Finland's National Cyber Security Centre, Traficom, is warning citizens of a sophisticated attack method targeting accounts on popular messaging apps. The agency reports receiving multiple alerts where users have received unsolicited one-time passcodes for services like WhatsApp and Telegram without attempting to log in themselves. This indicates a third party is attempting to register or hijack an account linked to the user's phone number, a breach that in some cases has already led to successful account takeovers.
Traficom's statement reveals the unsettling mechanics of the attack. 'It appears that in some cases, a third party has succeeded in creating an account for the service without the phone number owner entering the confirmation code received via text message anywhere,' the agency said. The consequences are severe. In confirmed cases, an existing user's account has been hijacked and reset. Following this, the attacker can enable two-factor authentication on the stolen account, permanently locking out the legitimate owner.
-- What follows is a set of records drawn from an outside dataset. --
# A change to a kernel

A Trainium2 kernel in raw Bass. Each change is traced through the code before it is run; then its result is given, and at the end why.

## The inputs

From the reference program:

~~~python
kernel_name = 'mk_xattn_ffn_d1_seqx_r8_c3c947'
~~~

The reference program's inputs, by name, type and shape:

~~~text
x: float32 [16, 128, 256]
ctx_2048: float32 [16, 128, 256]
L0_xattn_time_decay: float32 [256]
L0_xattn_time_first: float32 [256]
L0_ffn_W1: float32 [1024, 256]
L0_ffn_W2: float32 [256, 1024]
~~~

The Mechanics of the Account Hijack
The precise technical method behind these intrusions remains unclear. Traficom explicitly states that it is not known how the user account breaches are carried out or exactly how the confirmation messages are linked to the incidents. The agency notes that multiple verification codes can be sent in succession, a tactic suggesting the attacker is trying to fatigue the victim, potentially hoping they will inadvertently share a code or give up on securing their account.
This exploit fundamentally targets the SMS-based verification system that underpins account security for these platforms. The attack bypasses the need for physical access to the target device by intercepting or triggering the SMS code through other means, which security experts globally have long cited as a vulnerable point in two-factor authentication.
Traficom's Direct Warning to Finnish Users
The agency's guidance is unequivocal. 'If you receive an unsolicited notification of a confirmation code, someone else has entered your phone number into the service and requested a registration code,' Traficom's warning reads. Their core instruction is simple: 'Never share the confirmation code you receive from the app with others.' Sharing this code is the final step an attacker needs to complete their takeover.
Traficom addresses a common user question about prevention. The agency states that proactively preventing the creation of a Telegram or WhatsApp account for a specific phone number is impossible through direct user action. The service providers' systems allow anyone to initiate a registration attempt for any number. This shifts the entire focus of defense onto the individual user's actions after receiving an unsolicited code.
The Critical Step for Securing Your Account
In response to this threat, Traficom's primary recommendation is for users to proactively enable two-factor authentication (2FA) within the apps themselves. This security feature, once activated, requires a second form of verification—typically a separate PIN code set by the user—in addition to the SMS code when logging in on a new device. 'If you want to register a Telegram or WhatsApp account for your phone number, the only way is to create the account yourself and protect it with two-factor authentication,' the agency advises.
Enabling this feature is a straightforward process found within the settings menu of both WhatsApp and Telegram. For WhatsApp, users navigate to Settings > Account > Two-step verification to enable it. In Telegram, the feature is located under Settings > Privacy and Security > Two-Step Verification. Setting up this extra layer requires creating a custom password, which the attacker who has hijacked the SMS channel would not possess.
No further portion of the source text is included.